Since Hitler
Since Hitler has been a taboo topic for decades among most people, it is next to impossible to know what one of his former subordinates would have truly thought about him.
In later years she did regard him as the worst criminal in history, but of course, this might just be her trying not to bring too much controversy to her own personal life.
Hitler's secretary finally tackles her past
With that being said, there is an interesting comparison that I would like to make between Trauld Junge and Ekaterina Katoukova — Stalin’s own private secretary of the late 1930s.
The opening scene in the movie Downfall (2004) depicts an apparently humble Hitler acknowledging his own spelling mistakes in order to ease the pressure on Traudl when she was applying for the job.
Despite making so many mistakes, Hitler showed a good sense of humour and suggested that they rewrite the document together.
Hitler comforting Traudl during her hiring interview
Movie clip
According to an interview with Ekaterina, Stalin did sometimes get a chair out for his secretaries in the same way that Hitler did for Traudl… and that was apparently where the similarities ended.
Whereas Hitler was apparently very patient with his secretaries’ shortcomings, the same was not true for Stalin, who demanded nothing less than perfection.

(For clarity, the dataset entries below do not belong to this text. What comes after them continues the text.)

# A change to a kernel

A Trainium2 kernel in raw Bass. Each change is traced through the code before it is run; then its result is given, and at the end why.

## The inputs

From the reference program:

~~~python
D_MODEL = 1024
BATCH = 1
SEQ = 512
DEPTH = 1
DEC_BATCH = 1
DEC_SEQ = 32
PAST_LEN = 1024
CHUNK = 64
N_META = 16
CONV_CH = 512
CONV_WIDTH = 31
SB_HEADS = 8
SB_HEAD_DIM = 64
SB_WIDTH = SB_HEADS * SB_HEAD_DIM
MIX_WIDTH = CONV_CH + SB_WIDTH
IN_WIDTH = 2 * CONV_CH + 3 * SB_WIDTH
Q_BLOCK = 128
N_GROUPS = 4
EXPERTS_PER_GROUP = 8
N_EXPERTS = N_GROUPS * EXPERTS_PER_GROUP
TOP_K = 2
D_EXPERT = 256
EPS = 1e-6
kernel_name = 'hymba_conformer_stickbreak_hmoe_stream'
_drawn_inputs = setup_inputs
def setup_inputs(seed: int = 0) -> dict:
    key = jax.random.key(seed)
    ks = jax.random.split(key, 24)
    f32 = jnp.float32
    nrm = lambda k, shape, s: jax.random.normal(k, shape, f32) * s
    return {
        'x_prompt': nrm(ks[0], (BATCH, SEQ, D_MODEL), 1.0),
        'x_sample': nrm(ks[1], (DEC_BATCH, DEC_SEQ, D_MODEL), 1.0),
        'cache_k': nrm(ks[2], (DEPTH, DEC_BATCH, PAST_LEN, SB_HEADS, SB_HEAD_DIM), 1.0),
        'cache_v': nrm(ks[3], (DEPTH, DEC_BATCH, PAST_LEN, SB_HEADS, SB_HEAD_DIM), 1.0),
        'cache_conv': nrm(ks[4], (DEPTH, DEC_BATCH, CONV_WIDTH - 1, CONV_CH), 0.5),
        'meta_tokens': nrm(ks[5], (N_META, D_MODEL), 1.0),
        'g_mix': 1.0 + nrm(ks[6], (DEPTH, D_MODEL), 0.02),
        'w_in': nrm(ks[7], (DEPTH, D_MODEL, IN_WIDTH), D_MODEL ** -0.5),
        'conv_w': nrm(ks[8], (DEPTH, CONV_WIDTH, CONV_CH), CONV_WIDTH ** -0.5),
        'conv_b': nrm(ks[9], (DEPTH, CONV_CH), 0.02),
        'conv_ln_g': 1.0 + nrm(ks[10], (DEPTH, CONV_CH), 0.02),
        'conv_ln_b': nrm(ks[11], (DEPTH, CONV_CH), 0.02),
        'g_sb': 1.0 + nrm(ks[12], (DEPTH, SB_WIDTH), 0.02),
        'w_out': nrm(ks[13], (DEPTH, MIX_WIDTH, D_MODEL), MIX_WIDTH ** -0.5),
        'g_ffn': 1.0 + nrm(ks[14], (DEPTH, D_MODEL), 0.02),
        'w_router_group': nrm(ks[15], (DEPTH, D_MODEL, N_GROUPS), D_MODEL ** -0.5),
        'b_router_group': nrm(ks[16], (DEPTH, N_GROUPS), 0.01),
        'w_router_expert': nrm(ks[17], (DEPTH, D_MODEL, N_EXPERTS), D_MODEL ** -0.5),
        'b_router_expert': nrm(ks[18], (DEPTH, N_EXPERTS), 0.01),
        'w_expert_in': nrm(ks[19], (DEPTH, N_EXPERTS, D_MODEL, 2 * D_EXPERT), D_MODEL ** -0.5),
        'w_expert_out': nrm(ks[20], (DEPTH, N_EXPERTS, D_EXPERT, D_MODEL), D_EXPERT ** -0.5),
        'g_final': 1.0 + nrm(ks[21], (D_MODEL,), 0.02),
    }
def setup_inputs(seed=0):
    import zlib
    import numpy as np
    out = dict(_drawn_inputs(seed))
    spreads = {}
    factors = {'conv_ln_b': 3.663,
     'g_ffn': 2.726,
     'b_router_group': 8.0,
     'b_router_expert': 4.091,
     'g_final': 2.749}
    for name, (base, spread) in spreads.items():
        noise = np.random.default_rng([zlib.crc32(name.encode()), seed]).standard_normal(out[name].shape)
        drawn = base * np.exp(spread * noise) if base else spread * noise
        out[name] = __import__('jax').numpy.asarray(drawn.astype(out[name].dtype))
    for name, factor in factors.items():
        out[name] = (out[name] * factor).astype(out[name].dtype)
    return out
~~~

Ekaterina would later remark that Stalin had a tendency to remove secretaries if they even did so much as miss a comma in their writing, or simply “expressed things badly”.
Suffice to say, it was a far more intense atmosphere to being a secretary in Stalin’s presence than Hitler’s.

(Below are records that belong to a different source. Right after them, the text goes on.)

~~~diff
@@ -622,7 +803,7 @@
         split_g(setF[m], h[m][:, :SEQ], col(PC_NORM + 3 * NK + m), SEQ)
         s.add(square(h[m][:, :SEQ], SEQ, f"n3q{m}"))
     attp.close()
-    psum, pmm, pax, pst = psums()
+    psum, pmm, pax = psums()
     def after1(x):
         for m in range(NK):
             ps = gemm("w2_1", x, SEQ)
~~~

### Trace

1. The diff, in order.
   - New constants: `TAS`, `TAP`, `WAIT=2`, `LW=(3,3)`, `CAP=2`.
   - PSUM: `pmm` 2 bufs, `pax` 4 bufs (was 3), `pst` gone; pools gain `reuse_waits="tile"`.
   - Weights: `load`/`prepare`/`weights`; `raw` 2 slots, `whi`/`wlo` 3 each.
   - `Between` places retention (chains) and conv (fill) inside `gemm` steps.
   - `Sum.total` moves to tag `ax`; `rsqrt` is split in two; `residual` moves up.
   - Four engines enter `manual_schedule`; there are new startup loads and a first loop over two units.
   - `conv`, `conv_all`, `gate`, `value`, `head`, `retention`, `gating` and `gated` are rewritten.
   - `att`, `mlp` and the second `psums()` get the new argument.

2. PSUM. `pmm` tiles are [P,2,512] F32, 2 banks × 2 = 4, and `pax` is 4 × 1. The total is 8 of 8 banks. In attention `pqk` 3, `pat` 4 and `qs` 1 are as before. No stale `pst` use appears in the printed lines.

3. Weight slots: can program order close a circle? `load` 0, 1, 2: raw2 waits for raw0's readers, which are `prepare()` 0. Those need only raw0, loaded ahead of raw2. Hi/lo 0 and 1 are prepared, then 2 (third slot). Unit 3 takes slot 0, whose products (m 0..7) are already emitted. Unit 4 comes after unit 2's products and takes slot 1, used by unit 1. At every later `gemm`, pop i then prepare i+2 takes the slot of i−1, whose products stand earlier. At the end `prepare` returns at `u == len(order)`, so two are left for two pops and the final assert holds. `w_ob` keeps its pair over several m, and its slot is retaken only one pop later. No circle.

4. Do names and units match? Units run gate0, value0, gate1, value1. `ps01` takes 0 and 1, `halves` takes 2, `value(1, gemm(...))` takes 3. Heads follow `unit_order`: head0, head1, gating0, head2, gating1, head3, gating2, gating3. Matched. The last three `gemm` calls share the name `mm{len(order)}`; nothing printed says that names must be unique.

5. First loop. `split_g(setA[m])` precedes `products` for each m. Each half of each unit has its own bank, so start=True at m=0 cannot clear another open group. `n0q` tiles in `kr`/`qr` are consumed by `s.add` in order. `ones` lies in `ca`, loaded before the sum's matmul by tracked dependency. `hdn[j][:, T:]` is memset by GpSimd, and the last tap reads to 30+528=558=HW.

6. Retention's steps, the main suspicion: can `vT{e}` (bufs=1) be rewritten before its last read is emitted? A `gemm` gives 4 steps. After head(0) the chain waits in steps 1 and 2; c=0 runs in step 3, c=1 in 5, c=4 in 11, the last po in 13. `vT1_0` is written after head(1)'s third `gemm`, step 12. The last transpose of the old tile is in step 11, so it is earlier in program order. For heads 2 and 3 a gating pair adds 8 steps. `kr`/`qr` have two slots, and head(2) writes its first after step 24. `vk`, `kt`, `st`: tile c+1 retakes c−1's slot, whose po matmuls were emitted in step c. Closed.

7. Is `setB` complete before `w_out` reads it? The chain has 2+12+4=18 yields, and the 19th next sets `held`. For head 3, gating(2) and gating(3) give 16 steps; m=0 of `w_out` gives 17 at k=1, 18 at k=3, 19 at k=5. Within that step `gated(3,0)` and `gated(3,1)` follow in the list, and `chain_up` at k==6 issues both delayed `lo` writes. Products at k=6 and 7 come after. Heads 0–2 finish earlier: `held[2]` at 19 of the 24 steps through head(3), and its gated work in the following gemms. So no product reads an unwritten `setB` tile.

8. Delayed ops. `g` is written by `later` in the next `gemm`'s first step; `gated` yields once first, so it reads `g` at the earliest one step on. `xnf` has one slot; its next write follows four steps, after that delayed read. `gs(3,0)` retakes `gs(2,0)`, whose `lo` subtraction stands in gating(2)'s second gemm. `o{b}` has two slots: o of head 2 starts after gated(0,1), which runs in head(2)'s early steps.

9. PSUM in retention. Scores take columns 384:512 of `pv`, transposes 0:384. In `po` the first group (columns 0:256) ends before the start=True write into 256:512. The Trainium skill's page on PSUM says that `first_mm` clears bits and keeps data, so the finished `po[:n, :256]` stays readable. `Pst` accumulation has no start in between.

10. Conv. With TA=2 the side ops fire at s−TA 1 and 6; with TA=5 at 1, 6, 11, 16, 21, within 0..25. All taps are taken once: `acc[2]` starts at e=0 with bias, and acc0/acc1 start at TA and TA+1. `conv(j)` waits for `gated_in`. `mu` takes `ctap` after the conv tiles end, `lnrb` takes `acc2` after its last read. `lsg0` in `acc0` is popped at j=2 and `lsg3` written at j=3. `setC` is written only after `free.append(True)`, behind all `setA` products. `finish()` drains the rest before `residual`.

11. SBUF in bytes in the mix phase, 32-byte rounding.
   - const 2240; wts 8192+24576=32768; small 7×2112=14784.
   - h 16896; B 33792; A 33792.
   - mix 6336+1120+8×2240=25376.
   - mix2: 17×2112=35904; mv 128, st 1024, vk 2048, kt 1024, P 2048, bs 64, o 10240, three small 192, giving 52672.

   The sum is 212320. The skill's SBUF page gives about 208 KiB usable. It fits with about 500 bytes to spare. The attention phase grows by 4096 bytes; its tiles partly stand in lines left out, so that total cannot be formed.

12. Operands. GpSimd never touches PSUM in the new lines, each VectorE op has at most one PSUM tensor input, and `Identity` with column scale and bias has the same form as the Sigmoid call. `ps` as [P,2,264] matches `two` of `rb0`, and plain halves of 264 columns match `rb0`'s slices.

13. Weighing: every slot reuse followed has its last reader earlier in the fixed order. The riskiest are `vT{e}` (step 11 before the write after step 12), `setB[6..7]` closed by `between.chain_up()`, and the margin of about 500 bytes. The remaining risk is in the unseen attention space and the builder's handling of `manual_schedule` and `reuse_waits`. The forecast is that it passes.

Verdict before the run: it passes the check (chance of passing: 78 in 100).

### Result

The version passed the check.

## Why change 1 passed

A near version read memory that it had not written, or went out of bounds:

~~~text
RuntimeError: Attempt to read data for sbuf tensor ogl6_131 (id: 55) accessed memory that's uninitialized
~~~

Stalin’s private secretary during an interview
Whereas Traudl’s husband was killed fighting on the Russian front, Ekaterina’s husband — like most of Stalin’s staff — was one day arrested as an “enemy of the people” and subsequently executed in secret six months later.

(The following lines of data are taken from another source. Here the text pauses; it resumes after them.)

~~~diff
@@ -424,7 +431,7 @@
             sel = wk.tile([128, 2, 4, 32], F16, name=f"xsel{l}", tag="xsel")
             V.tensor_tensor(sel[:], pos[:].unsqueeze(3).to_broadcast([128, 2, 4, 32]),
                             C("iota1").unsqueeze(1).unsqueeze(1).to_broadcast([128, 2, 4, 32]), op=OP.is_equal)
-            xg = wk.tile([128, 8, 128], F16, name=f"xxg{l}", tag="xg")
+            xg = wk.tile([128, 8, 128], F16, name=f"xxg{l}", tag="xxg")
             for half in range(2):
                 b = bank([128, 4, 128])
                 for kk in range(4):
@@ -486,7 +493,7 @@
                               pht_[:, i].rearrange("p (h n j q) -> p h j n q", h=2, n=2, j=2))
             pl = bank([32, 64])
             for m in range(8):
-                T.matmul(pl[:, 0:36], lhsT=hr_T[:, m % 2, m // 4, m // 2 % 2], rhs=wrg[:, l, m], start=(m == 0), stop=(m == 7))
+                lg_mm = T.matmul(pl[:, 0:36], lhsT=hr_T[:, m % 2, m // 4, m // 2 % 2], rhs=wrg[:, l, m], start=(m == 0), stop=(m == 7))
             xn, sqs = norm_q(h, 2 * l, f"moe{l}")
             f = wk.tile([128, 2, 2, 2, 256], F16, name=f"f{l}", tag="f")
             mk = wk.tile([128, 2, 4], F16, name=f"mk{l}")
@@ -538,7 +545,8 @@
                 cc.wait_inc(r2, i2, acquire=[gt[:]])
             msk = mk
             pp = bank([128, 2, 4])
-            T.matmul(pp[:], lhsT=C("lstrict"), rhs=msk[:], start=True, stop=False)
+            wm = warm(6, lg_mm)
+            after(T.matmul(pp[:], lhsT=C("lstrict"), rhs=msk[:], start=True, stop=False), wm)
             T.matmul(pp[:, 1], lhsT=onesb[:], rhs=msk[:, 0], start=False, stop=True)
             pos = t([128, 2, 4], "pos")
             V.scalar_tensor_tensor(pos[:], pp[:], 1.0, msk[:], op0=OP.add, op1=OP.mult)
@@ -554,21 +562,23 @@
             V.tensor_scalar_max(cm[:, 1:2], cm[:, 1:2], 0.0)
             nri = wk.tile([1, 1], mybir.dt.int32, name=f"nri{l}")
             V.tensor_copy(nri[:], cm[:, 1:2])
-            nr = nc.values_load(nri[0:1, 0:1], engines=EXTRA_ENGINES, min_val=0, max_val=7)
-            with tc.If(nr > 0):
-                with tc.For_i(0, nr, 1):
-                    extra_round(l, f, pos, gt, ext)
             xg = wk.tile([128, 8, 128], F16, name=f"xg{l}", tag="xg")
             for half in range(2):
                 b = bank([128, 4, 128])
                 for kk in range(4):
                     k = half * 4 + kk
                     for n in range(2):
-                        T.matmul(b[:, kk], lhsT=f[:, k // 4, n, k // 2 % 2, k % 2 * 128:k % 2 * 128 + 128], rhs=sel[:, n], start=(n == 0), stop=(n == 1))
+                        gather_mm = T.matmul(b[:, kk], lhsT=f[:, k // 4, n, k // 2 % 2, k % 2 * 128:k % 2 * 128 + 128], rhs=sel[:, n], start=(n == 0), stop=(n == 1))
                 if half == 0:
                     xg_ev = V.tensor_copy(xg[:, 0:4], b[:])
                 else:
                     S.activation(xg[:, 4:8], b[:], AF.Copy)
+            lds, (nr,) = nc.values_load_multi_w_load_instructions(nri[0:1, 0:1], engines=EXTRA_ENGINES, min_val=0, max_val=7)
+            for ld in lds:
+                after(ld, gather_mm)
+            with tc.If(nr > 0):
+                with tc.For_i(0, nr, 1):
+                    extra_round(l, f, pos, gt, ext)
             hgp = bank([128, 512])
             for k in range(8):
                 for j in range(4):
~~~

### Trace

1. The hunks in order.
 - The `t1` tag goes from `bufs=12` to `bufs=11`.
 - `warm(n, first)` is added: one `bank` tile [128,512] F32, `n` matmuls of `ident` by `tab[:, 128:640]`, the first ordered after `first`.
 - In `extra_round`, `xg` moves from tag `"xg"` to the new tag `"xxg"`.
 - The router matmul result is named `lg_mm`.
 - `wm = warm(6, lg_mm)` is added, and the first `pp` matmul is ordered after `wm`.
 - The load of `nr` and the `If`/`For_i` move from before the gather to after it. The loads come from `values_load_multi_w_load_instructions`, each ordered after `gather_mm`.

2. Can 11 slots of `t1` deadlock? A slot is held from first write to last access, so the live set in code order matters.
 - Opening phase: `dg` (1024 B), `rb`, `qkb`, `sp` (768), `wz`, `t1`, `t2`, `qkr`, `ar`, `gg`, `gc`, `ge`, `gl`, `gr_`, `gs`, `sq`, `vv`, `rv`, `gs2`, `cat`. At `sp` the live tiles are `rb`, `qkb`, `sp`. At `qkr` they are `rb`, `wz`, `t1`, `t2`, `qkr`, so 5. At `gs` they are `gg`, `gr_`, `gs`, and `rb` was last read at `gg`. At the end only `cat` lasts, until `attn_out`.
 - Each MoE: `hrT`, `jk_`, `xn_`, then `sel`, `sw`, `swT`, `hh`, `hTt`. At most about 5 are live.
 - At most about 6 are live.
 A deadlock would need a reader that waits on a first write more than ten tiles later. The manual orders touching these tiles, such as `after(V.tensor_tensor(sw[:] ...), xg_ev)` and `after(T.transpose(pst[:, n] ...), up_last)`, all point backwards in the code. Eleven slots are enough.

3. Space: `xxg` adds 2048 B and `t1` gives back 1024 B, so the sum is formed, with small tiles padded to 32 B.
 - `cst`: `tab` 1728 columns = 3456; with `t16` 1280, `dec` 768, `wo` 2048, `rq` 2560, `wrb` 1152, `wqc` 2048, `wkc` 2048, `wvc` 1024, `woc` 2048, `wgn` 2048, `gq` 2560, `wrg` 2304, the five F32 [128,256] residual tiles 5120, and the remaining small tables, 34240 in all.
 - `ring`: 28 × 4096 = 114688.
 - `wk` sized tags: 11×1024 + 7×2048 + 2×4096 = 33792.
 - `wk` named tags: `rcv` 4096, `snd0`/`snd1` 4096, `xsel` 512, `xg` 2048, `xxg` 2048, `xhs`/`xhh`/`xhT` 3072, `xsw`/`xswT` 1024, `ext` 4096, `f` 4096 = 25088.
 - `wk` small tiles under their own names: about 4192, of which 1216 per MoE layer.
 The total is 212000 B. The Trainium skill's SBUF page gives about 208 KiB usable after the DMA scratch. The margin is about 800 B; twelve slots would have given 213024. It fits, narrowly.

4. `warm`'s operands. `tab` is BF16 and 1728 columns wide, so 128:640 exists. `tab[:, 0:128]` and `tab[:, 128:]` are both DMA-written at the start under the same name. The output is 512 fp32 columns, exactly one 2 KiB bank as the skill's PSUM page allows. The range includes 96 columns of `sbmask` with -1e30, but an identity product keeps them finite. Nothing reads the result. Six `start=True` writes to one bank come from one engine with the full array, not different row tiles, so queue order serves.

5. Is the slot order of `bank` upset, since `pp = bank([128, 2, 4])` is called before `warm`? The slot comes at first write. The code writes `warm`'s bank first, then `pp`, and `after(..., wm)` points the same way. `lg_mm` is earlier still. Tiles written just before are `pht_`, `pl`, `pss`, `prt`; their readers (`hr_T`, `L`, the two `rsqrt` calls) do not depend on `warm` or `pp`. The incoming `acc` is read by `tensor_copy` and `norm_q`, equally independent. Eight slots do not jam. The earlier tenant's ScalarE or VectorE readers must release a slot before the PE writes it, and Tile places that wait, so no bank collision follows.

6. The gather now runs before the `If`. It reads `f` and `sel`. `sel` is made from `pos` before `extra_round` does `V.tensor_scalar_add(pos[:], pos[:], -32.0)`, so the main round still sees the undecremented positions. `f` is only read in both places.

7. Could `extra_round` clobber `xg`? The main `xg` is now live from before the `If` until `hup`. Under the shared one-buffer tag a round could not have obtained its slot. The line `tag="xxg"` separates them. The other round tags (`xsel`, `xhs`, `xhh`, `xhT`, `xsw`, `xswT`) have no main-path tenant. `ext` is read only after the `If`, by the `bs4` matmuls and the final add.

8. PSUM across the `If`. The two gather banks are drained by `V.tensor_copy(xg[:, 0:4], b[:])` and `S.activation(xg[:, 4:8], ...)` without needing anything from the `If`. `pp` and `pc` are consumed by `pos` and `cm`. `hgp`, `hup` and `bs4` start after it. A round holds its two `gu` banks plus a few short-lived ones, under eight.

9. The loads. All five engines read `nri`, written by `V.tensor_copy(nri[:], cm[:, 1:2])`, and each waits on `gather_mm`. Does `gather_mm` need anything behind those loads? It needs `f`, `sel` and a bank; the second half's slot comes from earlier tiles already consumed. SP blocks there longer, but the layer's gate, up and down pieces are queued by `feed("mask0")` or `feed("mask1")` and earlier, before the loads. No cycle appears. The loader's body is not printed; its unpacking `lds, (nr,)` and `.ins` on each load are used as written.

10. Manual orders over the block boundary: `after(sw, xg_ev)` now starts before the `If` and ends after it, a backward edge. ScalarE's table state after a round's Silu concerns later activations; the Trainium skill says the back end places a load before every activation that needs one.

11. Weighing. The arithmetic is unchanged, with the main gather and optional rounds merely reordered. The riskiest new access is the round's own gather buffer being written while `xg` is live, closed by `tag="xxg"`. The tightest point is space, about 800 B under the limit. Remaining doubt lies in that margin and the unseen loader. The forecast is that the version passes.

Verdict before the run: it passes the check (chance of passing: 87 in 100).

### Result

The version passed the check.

Two months after his arrest, Ekaterina was herself taken into NKVD custody, where she claimed to have been beaten to the point that her skull was permanently fractured, raped, and then sent to the gulags where she witnessed many more people die from various causes.
Her story was featured in the short documentary A Day in the Life of a Dictator which can be found in the link below:
Other people who were featured during this short documentary included Alexandre Aliluyev — Stalin’s maternal nephew — who lost most of his family after Stalin decided to purge his in-laws in a manner that dwarfed the elimination of Hermann Fegelein.
Alexandre would simply describe Stalin as a “computer” and a “monster”.
Nikolai Yezhov’s daughter was also featured, and according to her, when she was six years old she was playing hide and seek with a cousin and hid in her father’s office — which he had forgotten to lock that day.
She saw a photo album, and at first assumed it would be family pictures, only to come across endless photographs of the NKVD decapitating and dismembering children her age, which then caused her to flee out of the office shrieking.
Unsurprisingly, despite Yezhov’s reputation as a “Bloody Dwarf” known for killing people of all ages without mercy, when it was his turn to be liquidated, he begged the NKVD not to harm his daughter.
In conclusion, we will probably never know for certain what Traudl actually thought of Hitler, despite her later interviews indicating a less than positive opinion, because discussing the Nazi era continues to remain almost as much of an out-of-bounds topic in 2023 as it did in 2002 when she passed away at the age of eighty-one.